The internet news, so long as it remains independent of the capitalist-owned media, routinely exposes the criminal acts of the big capitalist owners and the governments they control. Inevitably, we will have one, two, many WikiLeaks types exposures, as long as the internet remains relatively independent. Revolutions can travel from Arab countries to Europe and the U.S. in nano-seconds. And, as Victor Hugo said, “There is nothing so powerful as an idea whose time has come.”
So, if capitalism is being exposed as simple theft of another’s labor power, property, and political rights, from the very point of production to the highest levels of the financial system, what can be done to end this systemic crime against humanity?
Time to Take Back the Stolen Goods.
All of the wealth the capitalist owners and their CEOs and financiers have accumulated – the trillions of dollars that they trade on Wall Street every day, month, year, actually belongs to those whose work originally produced that value. We must take it back and put it to work for the good of the whole social community. Call it social property.
We can take the factories back and organize worker’s cooperatives to run them, with the money from sales going to the workers themselves and a portion to the community.
We can take the billions, if not trillions, the financiers have accumulated from stealing from workers’ pension funds to use to fund alternative energy development, restoration of our schools and infra-structure, re-housing of those who lost their homes in foreclosures, increasing school and university budgets so more and better trained teachers can be hired.
The possibilities for human betterment are limited only by our imaginations. These beneficial uses of the accumulated, stolen labor of our forefathers and foremothers can be put to the use and control by our communities for the benefit of all.
Accumulated Capital Must Become Social Property for Benefit of All.

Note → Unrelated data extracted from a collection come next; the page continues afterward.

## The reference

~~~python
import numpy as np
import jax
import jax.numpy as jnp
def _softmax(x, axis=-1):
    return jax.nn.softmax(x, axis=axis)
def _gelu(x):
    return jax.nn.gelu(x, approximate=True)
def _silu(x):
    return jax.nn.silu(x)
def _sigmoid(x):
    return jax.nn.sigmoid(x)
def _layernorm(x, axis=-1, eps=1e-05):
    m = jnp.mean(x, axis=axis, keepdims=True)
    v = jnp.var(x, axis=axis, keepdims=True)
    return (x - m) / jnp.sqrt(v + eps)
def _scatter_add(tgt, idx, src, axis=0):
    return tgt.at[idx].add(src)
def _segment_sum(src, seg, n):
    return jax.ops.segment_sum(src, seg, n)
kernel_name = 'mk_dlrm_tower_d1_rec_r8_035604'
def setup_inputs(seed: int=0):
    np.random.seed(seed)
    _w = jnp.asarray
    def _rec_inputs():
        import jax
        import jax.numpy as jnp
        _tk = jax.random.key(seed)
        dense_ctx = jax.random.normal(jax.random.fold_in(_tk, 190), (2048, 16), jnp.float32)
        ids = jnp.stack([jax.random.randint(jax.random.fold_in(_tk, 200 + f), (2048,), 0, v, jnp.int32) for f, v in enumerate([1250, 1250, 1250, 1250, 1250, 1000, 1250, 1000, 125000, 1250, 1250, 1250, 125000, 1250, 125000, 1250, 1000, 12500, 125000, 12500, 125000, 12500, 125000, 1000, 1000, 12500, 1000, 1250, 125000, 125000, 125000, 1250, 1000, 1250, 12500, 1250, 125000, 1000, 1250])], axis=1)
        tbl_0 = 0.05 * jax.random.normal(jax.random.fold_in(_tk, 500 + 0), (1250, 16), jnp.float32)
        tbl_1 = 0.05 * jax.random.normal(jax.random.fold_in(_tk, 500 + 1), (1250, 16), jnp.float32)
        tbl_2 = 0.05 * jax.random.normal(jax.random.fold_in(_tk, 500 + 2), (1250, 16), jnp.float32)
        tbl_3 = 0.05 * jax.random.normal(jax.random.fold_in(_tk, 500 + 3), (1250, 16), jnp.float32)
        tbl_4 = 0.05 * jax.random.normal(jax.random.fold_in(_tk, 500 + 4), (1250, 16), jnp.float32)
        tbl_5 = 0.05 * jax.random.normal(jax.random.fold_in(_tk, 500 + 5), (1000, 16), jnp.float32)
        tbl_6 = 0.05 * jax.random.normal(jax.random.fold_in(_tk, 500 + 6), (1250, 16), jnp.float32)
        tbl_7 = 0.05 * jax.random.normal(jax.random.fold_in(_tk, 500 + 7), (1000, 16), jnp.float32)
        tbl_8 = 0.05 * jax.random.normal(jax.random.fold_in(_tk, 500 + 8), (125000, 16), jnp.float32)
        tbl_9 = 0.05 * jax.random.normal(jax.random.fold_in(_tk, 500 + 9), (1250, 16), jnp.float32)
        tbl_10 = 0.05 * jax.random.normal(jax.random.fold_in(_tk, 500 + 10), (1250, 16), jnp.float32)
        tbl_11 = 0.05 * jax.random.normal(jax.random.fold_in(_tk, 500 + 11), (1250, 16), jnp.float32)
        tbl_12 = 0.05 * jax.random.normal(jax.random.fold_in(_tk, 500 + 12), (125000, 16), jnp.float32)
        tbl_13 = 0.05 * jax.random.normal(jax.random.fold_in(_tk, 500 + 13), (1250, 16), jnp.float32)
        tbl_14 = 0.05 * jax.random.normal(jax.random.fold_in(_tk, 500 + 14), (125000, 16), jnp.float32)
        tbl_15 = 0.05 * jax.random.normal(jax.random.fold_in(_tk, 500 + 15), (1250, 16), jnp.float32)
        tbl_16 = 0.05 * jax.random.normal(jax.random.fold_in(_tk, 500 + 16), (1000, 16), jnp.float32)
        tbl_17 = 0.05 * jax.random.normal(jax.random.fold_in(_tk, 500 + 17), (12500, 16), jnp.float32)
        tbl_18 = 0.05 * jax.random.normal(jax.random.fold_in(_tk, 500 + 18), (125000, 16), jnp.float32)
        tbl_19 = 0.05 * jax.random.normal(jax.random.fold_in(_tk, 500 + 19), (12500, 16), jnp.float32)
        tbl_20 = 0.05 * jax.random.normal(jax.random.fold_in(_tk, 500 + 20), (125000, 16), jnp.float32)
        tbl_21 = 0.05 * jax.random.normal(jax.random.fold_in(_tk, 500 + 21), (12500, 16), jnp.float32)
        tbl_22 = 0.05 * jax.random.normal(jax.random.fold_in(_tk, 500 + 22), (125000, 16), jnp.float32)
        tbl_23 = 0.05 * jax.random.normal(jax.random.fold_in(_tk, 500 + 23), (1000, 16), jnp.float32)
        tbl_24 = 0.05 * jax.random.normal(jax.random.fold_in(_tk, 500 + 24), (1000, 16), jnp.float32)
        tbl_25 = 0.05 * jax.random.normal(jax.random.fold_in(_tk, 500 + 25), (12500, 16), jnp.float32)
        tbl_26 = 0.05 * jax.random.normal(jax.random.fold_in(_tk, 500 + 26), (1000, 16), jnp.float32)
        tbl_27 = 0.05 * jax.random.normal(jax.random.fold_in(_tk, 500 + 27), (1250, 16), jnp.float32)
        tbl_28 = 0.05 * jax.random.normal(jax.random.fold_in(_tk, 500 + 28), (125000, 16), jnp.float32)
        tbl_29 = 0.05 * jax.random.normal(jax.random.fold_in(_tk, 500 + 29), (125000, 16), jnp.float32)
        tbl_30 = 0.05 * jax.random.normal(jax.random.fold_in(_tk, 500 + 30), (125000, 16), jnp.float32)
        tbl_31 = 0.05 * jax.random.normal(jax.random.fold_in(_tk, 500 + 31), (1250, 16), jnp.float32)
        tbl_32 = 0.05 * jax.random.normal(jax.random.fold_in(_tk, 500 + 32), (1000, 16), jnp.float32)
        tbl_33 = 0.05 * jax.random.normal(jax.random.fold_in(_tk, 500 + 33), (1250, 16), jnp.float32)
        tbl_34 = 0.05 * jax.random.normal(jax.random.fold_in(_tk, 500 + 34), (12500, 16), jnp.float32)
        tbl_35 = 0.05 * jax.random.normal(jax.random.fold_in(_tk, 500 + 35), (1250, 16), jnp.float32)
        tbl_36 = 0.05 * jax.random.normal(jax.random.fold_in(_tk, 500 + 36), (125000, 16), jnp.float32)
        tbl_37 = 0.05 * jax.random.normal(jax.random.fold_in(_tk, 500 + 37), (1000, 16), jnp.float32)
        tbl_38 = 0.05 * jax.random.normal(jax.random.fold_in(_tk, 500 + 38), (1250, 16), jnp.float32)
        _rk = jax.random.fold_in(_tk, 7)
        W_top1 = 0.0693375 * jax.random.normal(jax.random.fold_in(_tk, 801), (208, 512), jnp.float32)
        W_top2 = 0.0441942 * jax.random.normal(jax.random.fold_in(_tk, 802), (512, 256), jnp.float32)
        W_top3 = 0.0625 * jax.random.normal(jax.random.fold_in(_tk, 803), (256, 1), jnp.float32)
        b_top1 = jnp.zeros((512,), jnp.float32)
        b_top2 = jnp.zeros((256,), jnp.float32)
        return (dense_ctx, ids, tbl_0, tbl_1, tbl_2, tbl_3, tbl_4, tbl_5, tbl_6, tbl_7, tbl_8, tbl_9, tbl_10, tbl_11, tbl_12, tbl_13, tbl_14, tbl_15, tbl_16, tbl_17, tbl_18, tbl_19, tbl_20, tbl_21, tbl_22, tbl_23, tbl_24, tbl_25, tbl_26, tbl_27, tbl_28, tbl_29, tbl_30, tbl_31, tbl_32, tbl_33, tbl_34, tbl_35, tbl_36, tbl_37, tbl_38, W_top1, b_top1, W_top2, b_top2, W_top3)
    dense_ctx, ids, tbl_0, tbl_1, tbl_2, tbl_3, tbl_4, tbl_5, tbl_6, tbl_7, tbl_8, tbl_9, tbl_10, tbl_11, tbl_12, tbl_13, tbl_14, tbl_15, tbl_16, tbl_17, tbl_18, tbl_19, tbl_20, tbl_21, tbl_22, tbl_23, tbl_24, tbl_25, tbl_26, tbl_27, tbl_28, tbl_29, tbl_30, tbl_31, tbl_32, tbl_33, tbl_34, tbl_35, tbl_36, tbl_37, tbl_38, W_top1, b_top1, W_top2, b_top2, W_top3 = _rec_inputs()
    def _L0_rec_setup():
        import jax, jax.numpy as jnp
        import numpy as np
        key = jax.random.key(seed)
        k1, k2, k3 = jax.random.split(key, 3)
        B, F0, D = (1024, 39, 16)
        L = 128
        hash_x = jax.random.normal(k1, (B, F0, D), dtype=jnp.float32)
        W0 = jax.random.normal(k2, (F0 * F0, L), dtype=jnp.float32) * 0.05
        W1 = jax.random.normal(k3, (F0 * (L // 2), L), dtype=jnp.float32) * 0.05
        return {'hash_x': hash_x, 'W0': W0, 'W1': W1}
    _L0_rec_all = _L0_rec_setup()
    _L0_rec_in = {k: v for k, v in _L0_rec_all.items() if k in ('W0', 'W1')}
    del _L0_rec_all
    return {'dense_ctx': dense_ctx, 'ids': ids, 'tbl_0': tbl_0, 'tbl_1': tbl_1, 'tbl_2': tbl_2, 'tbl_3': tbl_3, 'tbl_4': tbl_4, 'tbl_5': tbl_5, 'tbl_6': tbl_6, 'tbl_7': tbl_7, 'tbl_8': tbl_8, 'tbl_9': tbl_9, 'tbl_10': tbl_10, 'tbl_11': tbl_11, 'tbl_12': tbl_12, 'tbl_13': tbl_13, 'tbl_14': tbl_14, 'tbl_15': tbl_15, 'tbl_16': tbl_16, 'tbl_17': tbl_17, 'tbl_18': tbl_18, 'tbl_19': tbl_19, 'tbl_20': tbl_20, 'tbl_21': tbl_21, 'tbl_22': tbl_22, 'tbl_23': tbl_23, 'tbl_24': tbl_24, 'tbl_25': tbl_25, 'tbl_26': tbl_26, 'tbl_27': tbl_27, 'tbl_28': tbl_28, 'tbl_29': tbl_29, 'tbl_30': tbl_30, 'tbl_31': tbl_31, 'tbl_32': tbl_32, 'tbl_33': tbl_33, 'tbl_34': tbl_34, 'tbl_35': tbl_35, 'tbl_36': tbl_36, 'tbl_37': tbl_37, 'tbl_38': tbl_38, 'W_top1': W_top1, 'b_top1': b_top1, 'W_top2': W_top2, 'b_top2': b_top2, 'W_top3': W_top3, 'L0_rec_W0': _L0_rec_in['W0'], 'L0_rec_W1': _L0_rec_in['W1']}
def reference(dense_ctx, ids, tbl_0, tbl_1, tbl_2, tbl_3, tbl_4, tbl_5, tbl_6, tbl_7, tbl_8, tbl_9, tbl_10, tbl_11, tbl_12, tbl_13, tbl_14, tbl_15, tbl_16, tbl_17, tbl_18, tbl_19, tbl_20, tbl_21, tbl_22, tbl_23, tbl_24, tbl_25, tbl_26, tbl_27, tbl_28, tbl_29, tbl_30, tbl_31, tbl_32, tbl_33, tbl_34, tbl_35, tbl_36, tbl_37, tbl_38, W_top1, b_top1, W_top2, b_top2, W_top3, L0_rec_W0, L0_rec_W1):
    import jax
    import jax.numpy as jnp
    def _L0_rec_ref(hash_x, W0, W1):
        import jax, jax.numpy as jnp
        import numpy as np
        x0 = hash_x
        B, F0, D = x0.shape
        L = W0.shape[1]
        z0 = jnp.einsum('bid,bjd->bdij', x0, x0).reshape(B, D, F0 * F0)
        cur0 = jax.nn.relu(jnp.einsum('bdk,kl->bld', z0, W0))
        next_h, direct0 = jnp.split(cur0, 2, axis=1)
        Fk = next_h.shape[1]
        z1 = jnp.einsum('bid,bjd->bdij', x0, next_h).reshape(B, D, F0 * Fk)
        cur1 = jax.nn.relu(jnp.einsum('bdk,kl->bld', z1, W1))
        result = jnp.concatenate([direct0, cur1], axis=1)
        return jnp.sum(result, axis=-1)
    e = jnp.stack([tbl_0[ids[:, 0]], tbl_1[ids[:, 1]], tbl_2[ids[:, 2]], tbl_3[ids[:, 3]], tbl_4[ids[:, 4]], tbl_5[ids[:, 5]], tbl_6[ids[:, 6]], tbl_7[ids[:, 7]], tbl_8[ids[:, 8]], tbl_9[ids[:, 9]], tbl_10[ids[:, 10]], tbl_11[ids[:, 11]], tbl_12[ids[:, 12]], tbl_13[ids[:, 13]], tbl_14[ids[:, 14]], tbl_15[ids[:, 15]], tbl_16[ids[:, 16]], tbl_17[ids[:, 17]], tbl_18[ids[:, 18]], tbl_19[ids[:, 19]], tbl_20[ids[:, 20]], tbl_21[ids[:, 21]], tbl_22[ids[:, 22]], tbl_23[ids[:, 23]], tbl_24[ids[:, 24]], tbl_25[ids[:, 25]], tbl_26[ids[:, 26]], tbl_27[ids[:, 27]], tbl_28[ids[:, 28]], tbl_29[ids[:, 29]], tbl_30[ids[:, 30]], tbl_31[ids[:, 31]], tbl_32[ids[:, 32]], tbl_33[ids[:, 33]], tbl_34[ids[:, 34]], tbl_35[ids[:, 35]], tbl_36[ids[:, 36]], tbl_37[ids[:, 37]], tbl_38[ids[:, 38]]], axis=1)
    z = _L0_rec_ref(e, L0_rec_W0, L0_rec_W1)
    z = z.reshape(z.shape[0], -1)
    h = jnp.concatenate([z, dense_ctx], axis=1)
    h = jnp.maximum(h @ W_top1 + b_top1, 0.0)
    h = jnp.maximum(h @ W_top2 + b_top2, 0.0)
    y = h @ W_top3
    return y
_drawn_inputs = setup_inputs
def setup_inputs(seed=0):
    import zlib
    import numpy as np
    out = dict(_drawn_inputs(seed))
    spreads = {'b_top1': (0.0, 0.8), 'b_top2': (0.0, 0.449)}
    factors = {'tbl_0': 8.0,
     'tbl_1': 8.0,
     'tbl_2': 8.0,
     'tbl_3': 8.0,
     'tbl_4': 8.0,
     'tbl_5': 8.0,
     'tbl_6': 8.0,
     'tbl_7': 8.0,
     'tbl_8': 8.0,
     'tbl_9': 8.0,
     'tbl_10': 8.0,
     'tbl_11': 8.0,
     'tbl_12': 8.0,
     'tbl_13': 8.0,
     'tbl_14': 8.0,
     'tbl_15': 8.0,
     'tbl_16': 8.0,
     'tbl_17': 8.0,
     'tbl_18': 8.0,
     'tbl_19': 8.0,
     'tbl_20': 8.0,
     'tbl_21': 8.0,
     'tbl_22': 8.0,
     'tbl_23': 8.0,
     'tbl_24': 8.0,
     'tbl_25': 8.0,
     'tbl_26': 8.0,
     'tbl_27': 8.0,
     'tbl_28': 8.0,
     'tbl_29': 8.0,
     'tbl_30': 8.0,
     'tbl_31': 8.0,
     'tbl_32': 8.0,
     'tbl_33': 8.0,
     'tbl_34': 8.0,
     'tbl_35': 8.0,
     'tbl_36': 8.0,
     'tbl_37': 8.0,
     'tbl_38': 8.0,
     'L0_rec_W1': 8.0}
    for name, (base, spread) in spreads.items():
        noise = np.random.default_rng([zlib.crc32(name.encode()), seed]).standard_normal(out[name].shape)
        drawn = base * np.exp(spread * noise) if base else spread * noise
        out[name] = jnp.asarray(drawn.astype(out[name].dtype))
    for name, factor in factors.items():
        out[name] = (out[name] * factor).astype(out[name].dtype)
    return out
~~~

If the criminal expropriation of our labor through capitalist production were abolished and workers and community members put in control of their labor and their lives, we would be free to develop all the potential talents and creativity of every individual. We could relate to each other as human beings rather than as competitors. If sharing the benefits were the watchword instead of profits for a tiny minority, what wonders humanity could create!
It is time to leave this capitalist pre-history of the human species behind, and organize a new economic and social system which will give the widest possible freedom for the full creative development of each individual.
The human community was the unit which provided for our initial survival as a species. This capitalist economic system is not providing for our survival but is killing us as a species. The wealth and the means exist. It is time for our human communities to restore our humanity and save our planet by taking back all the wealth that has been stolen from the majority of us, eradicate the capitalist economic system, and produce for the benefit of all, not just for a tiny fraction of our population.